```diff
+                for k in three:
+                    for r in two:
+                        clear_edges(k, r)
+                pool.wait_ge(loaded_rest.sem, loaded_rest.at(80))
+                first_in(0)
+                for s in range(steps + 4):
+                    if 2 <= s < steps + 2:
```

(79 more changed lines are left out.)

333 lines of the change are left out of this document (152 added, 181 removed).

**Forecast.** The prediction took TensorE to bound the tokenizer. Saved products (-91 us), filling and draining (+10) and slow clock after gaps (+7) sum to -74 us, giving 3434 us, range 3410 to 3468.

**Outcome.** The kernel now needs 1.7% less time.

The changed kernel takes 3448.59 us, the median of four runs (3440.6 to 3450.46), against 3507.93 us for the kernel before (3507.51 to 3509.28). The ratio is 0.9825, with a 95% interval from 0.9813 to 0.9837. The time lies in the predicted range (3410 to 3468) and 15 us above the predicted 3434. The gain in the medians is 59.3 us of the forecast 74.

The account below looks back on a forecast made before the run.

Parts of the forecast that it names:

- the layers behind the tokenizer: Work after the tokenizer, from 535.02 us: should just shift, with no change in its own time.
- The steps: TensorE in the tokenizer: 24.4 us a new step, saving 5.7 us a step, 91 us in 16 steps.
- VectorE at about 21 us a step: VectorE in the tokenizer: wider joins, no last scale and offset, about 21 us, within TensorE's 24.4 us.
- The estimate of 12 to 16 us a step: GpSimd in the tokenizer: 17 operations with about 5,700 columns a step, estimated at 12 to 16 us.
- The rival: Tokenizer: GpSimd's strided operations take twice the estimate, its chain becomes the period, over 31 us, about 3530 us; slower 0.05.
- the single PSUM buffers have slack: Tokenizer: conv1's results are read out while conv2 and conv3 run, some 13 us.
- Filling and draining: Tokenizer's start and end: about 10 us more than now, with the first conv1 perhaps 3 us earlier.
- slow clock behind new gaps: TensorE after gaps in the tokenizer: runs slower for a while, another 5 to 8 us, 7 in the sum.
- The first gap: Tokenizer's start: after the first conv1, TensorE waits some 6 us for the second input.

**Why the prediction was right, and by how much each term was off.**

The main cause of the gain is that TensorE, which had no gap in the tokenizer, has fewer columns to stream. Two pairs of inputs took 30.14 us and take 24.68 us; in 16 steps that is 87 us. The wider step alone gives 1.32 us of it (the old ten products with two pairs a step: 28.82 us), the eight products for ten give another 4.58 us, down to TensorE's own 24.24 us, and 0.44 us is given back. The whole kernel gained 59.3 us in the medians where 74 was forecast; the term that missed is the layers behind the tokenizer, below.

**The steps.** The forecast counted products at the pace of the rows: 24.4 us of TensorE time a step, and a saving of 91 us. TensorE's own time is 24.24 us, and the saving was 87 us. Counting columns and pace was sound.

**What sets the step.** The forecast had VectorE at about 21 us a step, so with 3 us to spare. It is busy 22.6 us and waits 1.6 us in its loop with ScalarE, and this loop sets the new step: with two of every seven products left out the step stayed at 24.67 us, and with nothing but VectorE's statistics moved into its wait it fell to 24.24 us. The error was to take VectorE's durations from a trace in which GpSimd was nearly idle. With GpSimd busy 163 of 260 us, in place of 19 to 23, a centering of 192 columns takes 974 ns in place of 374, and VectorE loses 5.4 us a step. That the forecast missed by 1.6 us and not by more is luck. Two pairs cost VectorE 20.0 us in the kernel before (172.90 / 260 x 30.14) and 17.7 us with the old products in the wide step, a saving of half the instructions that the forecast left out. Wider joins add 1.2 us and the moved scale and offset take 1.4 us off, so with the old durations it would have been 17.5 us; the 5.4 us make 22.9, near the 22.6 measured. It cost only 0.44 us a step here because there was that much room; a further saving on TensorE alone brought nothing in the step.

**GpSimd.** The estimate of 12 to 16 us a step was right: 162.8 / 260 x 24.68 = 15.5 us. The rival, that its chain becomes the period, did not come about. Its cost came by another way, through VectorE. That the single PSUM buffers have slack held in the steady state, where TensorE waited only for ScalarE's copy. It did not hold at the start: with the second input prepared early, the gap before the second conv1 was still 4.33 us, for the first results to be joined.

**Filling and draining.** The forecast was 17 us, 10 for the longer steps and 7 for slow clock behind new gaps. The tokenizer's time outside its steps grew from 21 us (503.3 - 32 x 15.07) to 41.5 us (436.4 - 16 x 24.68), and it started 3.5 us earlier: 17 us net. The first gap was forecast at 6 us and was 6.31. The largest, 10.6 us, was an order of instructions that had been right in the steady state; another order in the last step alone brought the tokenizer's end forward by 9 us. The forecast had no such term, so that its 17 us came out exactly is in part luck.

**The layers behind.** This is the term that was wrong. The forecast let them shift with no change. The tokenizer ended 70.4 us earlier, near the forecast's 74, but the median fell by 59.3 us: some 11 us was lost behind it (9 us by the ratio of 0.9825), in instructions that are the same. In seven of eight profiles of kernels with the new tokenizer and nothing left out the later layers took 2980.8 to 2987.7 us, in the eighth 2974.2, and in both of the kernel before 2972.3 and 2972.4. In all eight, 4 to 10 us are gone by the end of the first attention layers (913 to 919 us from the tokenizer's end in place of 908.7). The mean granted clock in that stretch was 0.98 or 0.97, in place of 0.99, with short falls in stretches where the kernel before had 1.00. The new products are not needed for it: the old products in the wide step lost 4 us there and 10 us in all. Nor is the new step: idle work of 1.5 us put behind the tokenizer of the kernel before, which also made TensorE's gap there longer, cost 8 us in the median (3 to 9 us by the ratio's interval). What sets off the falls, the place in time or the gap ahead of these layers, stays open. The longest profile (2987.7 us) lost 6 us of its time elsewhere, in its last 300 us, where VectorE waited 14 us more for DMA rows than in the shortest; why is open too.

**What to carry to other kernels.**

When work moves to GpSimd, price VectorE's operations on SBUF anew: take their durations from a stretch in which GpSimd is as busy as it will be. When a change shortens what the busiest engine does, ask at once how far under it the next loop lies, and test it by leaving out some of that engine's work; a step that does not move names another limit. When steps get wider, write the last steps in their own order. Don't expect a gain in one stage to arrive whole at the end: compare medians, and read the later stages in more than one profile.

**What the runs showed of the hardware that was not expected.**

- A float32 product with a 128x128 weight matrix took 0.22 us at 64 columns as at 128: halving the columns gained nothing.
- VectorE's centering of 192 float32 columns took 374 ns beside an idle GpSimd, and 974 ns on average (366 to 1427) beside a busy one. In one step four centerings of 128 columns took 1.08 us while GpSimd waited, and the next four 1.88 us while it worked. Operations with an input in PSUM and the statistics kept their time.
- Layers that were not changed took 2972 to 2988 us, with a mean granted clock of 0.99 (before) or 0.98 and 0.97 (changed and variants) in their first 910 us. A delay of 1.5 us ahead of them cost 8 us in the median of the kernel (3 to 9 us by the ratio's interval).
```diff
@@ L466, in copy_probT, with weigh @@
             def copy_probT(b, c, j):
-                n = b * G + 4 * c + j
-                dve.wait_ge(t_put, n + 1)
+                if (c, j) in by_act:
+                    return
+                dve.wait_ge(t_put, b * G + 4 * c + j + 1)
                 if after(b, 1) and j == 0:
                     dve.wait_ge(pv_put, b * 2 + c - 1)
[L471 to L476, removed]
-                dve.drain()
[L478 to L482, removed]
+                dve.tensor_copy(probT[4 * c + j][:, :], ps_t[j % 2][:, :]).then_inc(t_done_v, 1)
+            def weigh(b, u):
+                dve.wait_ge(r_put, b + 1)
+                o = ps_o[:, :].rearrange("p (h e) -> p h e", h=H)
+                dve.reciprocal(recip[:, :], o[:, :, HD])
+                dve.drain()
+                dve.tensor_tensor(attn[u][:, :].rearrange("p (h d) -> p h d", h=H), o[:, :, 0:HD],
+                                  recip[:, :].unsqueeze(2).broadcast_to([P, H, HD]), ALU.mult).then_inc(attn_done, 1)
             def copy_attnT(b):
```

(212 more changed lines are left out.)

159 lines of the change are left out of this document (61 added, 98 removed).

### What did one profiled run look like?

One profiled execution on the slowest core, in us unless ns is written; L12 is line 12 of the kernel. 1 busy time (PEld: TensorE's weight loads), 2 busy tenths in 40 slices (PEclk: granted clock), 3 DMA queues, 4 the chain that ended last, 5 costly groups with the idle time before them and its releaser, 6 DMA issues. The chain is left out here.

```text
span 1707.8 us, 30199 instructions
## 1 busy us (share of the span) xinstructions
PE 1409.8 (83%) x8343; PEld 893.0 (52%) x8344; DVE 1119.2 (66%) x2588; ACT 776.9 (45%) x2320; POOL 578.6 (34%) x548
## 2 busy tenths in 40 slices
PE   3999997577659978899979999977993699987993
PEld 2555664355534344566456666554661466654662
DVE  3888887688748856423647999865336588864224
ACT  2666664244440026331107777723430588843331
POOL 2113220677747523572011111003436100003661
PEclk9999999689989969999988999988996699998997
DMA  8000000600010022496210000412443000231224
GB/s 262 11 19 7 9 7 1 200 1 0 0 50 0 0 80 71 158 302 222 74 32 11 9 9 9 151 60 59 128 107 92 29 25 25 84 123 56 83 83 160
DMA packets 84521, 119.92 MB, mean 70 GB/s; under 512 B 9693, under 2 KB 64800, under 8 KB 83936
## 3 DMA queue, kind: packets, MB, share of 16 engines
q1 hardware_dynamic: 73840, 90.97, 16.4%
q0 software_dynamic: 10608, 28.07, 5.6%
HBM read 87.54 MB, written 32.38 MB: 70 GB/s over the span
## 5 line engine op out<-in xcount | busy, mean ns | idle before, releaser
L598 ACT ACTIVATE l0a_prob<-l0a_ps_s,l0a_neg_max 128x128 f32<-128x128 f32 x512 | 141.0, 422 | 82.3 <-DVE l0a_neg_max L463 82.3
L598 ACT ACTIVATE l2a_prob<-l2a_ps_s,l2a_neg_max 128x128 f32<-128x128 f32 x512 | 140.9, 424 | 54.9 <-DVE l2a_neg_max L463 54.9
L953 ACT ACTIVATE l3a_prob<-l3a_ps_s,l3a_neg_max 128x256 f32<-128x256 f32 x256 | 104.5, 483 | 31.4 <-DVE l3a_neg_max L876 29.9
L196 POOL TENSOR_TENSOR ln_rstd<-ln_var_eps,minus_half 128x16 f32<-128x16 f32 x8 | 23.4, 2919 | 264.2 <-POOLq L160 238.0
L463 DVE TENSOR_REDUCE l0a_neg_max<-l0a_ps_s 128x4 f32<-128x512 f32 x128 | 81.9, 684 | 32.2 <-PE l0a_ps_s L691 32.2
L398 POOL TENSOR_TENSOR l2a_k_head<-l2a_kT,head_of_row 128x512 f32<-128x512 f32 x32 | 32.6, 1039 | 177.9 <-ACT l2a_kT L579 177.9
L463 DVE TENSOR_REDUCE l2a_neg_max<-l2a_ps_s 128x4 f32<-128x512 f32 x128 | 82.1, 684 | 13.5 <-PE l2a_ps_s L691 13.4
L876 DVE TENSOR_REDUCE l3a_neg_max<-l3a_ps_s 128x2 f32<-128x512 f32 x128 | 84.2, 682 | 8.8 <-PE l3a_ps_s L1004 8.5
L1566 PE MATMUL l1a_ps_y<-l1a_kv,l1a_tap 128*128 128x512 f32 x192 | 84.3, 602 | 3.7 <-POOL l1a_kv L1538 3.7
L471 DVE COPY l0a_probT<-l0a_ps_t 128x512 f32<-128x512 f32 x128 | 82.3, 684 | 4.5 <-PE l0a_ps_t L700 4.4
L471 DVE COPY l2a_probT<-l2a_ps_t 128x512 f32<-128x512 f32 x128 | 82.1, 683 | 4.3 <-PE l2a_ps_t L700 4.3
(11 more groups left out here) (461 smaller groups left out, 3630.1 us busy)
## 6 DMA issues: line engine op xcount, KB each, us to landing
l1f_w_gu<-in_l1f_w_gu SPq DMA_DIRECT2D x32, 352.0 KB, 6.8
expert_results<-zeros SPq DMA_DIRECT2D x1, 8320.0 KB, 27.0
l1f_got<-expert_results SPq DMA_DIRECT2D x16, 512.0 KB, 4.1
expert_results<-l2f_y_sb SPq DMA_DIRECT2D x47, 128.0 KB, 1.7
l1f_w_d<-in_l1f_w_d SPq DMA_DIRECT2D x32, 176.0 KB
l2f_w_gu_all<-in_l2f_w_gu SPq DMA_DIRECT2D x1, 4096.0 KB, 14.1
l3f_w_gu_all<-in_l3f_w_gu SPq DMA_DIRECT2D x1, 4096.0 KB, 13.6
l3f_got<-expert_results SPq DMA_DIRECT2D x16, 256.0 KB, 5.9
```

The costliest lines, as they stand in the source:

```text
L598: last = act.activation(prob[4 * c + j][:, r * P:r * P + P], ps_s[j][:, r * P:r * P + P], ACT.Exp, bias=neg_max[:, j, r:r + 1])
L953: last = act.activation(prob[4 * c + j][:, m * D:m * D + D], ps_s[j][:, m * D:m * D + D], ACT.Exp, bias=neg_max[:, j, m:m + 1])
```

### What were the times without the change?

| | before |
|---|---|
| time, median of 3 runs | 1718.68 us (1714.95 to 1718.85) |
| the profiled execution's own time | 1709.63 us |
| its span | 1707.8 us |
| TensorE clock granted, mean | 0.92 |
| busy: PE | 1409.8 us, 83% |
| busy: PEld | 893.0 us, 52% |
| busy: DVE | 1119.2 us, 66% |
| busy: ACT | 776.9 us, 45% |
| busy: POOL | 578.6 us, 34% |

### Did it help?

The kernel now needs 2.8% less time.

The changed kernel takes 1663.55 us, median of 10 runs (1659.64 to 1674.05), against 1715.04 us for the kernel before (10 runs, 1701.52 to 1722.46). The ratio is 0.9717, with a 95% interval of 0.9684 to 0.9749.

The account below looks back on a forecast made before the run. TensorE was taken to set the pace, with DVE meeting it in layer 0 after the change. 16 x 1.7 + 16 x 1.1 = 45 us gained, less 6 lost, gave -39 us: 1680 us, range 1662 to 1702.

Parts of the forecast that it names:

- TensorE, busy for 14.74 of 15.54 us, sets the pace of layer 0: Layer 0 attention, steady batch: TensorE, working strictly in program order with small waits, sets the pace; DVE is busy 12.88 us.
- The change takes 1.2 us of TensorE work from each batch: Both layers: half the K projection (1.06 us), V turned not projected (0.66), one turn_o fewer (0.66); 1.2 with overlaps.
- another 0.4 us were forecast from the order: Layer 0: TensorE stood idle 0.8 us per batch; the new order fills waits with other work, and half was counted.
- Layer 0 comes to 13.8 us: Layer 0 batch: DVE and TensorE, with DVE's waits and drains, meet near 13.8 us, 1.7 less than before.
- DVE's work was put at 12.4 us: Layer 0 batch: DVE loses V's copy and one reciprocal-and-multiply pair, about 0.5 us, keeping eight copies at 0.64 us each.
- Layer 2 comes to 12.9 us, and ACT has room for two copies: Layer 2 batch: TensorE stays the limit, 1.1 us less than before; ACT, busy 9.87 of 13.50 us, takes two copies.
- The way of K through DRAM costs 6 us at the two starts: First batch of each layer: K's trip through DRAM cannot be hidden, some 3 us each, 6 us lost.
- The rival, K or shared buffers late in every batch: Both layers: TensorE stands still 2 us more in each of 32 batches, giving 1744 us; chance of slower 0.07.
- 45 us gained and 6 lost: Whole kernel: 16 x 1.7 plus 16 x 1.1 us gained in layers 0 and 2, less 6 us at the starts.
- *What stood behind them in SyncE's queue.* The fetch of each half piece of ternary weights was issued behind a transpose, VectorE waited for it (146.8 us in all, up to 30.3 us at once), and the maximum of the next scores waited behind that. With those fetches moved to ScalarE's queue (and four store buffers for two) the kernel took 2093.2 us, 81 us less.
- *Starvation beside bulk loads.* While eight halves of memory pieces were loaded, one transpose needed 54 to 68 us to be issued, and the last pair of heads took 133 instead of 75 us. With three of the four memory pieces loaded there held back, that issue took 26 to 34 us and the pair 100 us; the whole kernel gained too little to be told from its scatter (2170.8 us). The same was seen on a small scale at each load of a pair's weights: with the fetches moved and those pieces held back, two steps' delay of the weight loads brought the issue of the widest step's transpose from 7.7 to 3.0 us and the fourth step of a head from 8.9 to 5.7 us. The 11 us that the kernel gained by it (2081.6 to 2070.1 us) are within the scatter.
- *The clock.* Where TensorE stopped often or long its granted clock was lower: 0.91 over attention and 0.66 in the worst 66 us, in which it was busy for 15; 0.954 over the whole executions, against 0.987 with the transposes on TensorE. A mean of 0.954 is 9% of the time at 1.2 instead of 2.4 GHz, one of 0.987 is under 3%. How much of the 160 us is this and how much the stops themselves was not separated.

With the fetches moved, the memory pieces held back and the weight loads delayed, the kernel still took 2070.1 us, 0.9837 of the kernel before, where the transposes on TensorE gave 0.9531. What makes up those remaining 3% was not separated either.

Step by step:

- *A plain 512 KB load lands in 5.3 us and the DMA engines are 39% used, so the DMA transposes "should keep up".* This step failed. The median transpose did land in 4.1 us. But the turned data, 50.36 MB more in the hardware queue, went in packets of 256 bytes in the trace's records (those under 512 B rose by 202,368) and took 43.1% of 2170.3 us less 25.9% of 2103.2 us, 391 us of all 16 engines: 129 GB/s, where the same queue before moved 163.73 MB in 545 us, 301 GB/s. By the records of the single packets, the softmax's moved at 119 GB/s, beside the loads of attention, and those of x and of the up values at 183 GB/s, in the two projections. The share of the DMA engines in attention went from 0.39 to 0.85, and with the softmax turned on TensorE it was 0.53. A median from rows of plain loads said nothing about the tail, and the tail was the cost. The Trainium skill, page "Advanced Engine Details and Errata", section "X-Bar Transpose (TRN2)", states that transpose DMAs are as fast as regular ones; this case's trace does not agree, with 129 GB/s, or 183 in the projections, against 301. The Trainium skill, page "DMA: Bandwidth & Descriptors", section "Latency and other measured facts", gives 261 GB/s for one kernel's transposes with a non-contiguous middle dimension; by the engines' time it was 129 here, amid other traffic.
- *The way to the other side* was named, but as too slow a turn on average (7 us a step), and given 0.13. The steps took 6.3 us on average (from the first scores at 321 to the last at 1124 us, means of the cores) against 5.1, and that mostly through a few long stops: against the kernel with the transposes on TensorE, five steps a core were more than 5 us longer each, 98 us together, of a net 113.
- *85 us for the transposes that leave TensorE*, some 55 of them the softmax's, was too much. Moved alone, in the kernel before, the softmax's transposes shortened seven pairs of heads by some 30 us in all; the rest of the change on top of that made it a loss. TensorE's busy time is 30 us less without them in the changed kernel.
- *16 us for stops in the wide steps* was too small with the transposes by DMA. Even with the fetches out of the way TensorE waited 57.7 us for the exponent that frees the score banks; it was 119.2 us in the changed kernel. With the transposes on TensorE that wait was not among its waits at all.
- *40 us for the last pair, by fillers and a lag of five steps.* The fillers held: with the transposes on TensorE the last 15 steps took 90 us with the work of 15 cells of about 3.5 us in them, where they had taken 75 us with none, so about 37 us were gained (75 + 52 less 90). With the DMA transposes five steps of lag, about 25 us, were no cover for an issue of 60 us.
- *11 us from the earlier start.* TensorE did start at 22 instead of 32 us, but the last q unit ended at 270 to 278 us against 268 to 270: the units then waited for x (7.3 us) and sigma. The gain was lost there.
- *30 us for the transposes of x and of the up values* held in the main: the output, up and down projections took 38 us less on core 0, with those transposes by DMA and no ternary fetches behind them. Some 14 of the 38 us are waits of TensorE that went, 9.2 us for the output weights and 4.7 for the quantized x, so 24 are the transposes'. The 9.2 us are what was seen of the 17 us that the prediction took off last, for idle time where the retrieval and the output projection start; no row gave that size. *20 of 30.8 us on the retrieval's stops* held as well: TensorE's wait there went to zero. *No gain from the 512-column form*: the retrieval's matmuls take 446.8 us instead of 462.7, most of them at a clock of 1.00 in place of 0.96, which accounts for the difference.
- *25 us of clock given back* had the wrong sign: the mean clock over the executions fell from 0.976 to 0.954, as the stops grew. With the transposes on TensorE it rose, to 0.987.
+--
Please go through the data above and copy each line containing the word "document".

YOUR SOLUTION:
333 lines of the change are left out of this document (152 added, 181 removed).
159 lines of the change are left out of this document (61 added, 98 removed).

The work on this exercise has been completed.